Plaintiff moves dismissal of the appeal because of the alleged violation of our rule requiring appellant to file "a clear and concise statement of the case without argument, reference to issues of law or repetition of testimony of witness." In this connection it is urged, first, that defendant has made misleading statements regarding the facts and has stated the facts from the standpoint of defendant's evidence. We do not find this charge to be substantiated.

It is next urged that the statement makes no reference to the date and term when the judgment was rendered, the motion for new trial, the action of the court hereon, the application for allowance of appeal or the time and term at which application was made and appeal allowed. The statement contains the following:

"This is an appeal by the First National Bank of Independence, Missouri, (Appellant) from a judgment obtained by the plaintiff, (Respondent) Simon Stoll, in the Circuit Court of Jackson County, Missouri, at Kansas City, in the sum of $3500 for the loss of society, companionship, services and expenses incurred by him, etc., on account of personal injuries sustained by his wife, Eliza Stoll, as a result of a fall on defendant's premises."

No claim is made that this court does not have jurisdiction and in view of that fact and the further fact that, except for dates, virtually all jurisdictional facts appear in the above statement, we hold that, *Page 368 in this respect, the statement substantially complies with the rule. It is not deficiant to anything like the extent as was the statement in McDonnell v. Hawkeye Life Insurance Company, 84 S.W.2d 387, referred to by plaintiff, and certainly unlike that discussed in Roberts v. Hogan, 269 S.W. 652, upon which the ruling in the Hawkeye case is based.

After rendering a reasonably fair statement of the case defendant, at the conclusion thereof, briefly narrates the gist of the petition with short quotations therefrom, states that the answer was a general denial, and then sets out, verbatim, two of plaintiff's five given instructions, one given "modified" instruction, and one of defendant's refused instructions. There was no necessity whatever for these matters to be included in a statement. However, they appear at the end of the statement in chief and no argument is offered in connection therewith. We think such matters should be treated as surplusage rather than held to render the statement fatally defective.
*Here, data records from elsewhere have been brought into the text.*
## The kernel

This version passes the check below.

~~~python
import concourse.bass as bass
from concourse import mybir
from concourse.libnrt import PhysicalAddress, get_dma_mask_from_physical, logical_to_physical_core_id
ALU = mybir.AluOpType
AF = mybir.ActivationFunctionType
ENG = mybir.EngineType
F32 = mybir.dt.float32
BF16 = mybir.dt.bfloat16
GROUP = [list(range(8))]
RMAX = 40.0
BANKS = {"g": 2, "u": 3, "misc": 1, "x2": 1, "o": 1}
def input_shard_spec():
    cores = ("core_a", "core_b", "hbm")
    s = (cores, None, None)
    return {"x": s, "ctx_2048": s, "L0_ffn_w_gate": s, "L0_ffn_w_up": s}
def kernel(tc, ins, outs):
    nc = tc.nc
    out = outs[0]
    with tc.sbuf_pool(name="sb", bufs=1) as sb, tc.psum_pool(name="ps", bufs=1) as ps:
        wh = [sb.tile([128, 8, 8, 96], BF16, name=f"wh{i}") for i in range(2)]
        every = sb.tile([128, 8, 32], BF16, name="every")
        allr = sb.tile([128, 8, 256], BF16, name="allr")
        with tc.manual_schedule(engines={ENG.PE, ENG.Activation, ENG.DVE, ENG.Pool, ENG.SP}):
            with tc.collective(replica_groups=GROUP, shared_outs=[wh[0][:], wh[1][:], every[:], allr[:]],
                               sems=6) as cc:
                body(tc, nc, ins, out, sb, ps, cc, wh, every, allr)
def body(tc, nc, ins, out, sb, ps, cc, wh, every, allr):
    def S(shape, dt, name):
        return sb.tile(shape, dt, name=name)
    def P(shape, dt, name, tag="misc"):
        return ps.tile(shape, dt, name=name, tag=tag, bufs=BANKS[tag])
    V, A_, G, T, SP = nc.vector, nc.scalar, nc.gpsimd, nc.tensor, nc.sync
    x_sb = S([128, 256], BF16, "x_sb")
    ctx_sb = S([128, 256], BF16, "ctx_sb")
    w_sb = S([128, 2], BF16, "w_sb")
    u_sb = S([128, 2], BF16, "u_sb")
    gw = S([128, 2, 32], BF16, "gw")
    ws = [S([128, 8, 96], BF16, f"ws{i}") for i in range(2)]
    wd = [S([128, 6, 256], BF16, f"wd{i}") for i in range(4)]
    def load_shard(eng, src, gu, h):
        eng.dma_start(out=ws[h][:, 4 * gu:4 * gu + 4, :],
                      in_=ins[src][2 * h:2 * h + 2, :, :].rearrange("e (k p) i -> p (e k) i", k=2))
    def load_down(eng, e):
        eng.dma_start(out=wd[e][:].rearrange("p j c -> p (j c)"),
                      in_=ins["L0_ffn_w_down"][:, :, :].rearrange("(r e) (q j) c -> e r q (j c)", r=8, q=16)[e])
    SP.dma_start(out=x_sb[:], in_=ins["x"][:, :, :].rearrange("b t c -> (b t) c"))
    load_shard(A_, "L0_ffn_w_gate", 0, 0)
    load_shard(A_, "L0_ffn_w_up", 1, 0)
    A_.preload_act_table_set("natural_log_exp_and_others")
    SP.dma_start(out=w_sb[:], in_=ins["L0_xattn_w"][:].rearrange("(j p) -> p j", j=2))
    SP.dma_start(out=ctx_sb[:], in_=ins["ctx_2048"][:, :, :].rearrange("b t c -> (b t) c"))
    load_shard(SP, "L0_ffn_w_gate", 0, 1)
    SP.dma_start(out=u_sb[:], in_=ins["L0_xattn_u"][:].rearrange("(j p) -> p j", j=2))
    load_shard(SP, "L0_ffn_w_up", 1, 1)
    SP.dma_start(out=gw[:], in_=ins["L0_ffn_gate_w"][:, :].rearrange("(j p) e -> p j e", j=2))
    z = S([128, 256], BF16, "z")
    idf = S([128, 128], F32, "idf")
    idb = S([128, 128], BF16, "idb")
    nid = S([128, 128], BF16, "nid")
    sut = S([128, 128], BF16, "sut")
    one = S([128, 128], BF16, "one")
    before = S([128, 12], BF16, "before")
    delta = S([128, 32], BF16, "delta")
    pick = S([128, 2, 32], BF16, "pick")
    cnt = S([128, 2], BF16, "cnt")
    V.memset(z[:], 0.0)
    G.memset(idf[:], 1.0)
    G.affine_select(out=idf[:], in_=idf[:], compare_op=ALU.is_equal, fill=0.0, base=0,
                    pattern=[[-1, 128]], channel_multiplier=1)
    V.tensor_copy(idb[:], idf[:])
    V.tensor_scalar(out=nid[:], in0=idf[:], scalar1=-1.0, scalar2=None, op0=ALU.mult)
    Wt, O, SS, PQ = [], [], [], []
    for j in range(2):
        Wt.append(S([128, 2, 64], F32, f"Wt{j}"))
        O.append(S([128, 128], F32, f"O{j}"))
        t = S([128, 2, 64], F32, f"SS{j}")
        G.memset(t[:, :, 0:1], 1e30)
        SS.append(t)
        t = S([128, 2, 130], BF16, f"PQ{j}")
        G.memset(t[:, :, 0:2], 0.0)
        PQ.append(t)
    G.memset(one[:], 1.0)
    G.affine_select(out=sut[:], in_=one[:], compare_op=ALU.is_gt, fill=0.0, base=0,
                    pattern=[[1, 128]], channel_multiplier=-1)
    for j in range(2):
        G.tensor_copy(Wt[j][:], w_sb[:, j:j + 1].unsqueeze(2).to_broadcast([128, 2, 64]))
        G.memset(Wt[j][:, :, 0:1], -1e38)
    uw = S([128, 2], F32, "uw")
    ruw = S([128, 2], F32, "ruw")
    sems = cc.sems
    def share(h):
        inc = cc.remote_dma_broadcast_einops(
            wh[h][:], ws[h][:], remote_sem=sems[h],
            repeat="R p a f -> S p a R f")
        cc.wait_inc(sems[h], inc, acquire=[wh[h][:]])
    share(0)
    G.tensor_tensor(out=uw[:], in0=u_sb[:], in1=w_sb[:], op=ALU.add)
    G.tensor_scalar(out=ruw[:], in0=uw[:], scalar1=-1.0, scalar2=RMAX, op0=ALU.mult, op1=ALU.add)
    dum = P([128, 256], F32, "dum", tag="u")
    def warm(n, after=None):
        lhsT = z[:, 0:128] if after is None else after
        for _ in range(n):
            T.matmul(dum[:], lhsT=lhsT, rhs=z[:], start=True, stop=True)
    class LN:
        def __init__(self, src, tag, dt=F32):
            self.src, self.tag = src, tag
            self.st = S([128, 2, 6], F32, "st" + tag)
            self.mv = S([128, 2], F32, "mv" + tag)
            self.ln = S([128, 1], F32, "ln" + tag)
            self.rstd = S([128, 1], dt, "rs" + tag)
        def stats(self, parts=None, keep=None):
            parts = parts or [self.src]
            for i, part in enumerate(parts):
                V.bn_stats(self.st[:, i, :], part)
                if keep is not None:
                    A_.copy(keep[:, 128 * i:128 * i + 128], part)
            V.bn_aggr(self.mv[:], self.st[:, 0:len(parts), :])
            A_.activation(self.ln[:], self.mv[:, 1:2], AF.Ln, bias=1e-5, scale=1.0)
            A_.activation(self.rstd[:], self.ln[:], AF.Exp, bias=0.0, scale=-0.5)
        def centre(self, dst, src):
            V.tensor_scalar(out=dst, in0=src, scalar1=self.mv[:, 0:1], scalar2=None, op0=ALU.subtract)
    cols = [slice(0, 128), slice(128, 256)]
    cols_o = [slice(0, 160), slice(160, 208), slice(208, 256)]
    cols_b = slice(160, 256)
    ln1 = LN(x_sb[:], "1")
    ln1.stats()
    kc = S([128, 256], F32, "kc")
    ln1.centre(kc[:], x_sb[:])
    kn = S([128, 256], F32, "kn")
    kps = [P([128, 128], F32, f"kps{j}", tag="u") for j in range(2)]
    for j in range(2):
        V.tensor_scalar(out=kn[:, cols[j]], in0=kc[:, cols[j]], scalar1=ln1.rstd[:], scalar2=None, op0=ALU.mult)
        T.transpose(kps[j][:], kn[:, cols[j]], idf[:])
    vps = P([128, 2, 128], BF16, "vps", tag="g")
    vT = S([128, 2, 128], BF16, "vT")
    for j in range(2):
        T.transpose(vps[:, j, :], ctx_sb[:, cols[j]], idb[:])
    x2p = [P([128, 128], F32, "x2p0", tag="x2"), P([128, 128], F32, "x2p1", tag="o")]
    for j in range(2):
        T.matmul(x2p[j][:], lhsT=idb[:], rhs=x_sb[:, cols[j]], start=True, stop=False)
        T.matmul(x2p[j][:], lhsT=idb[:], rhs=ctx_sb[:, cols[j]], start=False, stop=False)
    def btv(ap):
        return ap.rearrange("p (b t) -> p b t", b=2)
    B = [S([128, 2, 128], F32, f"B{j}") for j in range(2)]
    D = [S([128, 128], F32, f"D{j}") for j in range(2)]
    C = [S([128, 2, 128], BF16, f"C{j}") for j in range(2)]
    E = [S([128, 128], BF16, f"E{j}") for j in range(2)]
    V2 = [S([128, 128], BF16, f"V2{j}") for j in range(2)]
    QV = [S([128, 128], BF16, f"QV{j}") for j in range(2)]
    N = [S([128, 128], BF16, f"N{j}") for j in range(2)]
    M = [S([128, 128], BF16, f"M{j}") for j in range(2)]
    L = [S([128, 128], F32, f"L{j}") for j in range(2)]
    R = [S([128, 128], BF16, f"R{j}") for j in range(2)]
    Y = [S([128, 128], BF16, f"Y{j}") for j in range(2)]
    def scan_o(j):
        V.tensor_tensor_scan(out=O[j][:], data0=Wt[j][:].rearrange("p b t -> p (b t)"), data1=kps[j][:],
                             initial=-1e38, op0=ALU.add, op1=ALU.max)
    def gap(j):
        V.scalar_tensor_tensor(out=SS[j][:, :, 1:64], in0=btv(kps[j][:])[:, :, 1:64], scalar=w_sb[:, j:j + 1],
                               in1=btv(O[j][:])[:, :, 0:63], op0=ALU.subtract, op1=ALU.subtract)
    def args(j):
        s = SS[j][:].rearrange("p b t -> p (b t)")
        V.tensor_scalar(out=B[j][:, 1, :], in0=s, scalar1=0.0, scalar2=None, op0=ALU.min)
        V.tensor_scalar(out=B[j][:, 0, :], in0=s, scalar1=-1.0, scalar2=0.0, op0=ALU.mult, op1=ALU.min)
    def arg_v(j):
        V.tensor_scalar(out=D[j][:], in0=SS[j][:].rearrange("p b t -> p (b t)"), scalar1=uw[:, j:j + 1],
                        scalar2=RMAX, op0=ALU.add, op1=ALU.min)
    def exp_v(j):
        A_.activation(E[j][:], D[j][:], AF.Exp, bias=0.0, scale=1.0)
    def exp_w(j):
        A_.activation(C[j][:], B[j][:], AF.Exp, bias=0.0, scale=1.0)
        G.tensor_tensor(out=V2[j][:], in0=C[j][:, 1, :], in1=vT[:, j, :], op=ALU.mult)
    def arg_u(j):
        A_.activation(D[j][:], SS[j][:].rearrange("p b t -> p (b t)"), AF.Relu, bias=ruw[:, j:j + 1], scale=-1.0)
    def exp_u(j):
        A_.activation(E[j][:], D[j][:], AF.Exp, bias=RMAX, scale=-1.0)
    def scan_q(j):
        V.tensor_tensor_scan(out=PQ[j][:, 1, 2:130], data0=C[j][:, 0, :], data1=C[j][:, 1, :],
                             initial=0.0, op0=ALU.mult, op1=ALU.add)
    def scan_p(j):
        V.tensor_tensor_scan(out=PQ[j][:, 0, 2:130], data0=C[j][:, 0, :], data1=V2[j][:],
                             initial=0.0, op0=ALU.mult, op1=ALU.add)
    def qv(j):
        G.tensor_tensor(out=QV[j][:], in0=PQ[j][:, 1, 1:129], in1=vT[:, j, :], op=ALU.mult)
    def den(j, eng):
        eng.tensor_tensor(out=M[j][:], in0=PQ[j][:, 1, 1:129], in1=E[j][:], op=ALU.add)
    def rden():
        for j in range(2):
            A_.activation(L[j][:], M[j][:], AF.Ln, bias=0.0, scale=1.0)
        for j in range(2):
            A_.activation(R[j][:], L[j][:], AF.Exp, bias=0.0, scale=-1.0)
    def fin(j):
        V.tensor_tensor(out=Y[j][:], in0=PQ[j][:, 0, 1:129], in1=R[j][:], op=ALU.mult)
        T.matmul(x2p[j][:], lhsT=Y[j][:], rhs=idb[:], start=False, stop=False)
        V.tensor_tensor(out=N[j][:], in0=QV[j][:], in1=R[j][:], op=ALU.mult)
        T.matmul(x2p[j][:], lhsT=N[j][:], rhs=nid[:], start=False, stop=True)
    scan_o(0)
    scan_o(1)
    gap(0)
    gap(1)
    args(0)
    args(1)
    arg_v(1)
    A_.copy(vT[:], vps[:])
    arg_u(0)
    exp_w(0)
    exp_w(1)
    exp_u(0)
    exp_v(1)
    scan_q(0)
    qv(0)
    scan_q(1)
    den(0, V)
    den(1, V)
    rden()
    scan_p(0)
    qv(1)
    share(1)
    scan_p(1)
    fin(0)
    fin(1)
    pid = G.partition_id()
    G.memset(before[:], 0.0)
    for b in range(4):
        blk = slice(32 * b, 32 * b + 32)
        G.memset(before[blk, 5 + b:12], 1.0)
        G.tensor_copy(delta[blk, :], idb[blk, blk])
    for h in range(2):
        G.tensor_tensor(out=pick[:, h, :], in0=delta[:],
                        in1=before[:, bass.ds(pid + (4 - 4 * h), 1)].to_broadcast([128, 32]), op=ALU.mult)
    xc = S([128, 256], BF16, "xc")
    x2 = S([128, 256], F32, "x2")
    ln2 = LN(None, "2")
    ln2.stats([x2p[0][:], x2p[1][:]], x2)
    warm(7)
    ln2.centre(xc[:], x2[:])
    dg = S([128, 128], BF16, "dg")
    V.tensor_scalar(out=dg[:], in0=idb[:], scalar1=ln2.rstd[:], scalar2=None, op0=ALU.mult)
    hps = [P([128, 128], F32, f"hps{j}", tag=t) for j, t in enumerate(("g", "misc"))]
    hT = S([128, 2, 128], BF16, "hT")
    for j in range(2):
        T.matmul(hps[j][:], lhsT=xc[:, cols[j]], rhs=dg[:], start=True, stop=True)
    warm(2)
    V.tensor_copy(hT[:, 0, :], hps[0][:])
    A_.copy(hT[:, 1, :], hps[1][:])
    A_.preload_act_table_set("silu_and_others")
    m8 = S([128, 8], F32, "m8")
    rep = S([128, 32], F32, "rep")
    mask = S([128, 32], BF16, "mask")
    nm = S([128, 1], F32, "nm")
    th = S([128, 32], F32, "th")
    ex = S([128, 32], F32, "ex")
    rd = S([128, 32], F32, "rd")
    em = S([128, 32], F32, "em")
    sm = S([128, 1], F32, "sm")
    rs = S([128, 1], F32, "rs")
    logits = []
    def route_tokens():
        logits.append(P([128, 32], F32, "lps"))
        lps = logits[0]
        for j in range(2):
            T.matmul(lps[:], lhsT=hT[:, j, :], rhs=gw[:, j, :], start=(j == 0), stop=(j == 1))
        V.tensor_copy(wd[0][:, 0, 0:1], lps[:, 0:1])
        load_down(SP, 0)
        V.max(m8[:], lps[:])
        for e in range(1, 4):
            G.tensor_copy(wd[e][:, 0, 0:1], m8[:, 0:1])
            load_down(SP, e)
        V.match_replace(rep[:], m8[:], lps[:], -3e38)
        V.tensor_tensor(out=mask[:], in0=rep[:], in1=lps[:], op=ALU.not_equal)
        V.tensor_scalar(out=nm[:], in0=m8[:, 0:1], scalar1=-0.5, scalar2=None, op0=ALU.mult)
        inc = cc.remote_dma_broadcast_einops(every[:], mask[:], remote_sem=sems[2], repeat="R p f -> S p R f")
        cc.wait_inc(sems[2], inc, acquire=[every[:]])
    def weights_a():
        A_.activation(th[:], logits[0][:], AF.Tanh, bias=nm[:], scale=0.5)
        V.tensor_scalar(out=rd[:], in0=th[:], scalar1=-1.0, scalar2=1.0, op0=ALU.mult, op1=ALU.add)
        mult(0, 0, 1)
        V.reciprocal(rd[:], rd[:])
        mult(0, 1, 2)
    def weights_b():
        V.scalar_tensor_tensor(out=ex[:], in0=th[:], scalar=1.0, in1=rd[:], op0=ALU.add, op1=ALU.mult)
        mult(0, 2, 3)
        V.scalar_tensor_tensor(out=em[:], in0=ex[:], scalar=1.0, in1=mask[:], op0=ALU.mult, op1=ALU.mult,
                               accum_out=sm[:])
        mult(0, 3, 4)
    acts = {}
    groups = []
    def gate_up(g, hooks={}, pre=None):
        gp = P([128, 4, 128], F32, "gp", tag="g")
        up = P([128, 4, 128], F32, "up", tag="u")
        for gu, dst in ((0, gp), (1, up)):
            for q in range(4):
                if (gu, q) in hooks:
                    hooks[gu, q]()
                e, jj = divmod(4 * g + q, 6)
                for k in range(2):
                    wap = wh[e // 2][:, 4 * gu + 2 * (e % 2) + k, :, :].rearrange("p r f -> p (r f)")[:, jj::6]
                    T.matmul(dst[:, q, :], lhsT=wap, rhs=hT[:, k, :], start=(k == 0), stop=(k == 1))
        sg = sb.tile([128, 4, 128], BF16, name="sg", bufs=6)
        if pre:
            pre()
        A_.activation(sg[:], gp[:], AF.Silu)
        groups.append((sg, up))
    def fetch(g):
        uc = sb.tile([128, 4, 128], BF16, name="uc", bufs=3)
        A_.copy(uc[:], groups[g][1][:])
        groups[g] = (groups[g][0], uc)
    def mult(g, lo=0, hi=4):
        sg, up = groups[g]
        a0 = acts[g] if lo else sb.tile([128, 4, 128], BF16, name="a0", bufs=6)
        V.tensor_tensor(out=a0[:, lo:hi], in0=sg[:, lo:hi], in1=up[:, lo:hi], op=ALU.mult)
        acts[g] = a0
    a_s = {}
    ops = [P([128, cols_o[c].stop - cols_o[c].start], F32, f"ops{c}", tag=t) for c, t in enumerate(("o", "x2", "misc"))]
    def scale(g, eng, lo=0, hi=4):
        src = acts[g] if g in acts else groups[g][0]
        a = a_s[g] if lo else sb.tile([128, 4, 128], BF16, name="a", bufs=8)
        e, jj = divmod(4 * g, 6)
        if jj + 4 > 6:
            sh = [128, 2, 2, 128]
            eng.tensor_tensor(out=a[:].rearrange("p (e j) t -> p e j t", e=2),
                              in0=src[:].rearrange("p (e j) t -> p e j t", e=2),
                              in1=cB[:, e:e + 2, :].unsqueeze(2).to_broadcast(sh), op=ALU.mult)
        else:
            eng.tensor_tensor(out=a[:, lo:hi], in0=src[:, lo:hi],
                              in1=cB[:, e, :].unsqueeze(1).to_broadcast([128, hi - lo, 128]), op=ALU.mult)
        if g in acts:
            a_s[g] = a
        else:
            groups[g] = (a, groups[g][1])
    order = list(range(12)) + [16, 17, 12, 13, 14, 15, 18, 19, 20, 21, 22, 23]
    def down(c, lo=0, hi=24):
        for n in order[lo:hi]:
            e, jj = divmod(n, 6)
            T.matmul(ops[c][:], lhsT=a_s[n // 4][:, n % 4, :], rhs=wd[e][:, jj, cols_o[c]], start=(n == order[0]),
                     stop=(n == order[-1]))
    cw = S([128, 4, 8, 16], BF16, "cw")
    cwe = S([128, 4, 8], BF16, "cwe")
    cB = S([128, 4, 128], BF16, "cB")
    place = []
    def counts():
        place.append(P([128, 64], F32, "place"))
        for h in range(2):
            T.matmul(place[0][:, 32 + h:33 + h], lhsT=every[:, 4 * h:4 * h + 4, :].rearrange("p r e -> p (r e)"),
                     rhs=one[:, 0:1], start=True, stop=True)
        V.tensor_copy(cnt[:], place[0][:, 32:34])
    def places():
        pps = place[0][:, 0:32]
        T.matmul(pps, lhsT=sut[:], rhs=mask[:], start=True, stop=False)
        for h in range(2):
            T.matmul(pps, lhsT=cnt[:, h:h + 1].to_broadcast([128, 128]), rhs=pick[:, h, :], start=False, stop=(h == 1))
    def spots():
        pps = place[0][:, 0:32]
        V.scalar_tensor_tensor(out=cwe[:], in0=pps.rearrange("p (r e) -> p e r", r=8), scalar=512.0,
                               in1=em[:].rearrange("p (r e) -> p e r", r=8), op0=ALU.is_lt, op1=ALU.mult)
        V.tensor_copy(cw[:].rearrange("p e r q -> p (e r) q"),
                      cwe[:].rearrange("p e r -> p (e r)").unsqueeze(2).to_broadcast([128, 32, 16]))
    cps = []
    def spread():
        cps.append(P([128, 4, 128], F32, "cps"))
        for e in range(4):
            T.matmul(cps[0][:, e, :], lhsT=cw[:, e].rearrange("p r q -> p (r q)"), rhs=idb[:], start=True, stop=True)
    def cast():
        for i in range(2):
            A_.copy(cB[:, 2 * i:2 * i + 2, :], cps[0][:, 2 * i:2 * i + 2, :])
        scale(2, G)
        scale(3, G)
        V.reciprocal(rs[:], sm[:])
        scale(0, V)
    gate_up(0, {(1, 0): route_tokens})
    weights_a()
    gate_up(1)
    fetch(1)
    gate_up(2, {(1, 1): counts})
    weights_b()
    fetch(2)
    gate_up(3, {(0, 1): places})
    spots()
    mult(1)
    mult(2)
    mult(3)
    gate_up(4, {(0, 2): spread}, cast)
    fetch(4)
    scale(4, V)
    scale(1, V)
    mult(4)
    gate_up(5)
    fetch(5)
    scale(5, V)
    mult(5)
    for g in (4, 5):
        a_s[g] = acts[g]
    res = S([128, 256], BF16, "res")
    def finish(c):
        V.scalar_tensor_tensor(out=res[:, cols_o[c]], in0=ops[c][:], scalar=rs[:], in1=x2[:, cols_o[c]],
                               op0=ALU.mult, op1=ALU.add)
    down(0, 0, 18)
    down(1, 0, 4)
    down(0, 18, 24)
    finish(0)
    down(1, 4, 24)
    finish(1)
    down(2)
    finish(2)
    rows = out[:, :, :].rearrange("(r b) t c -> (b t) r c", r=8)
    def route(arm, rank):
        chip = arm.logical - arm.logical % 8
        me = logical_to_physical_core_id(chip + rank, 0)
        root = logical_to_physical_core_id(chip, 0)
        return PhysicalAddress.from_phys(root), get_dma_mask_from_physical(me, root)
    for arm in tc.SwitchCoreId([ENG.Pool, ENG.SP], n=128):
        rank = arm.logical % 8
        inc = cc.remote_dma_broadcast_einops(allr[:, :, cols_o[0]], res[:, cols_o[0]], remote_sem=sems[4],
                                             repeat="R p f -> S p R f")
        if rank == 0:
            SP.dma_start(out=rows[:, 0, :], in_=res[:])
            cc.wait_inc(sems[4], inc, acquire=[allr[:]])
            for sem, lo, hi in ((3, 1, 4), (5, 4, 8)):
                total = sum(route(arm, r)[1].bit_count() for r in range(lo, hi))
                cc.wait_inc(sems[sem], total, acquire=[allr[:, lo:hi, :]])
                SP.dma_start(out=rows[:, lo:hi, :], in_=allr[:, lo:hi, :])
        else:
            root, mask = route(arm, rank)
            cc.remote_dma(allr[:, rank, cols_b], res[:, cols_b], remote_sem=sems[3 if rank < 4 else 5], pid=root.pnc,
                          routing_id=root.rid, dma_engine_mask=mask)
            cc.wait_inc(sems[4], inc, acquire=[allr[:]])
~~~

It is next said that the assignments of errors are in language too broad and general and should not be reviewed for that reason. The rule is that if the errors complained of are specifically set forth either under assignments or under "Points and Authorities" in the brief, and the reasons why the error is claimed are there sufficiently definite and specific the requirements of our rule are met. [Schell v. F.E. Ransom Coal Grain Company, 79 S.W.2d 543, l.c. 545.] We think that under "Points and Authorities" defendant has properly presented, under his point one, the question of the alleged error on the part of the trial court in refusing to sustain a demurrer to the evidence offered at the close of the whole case.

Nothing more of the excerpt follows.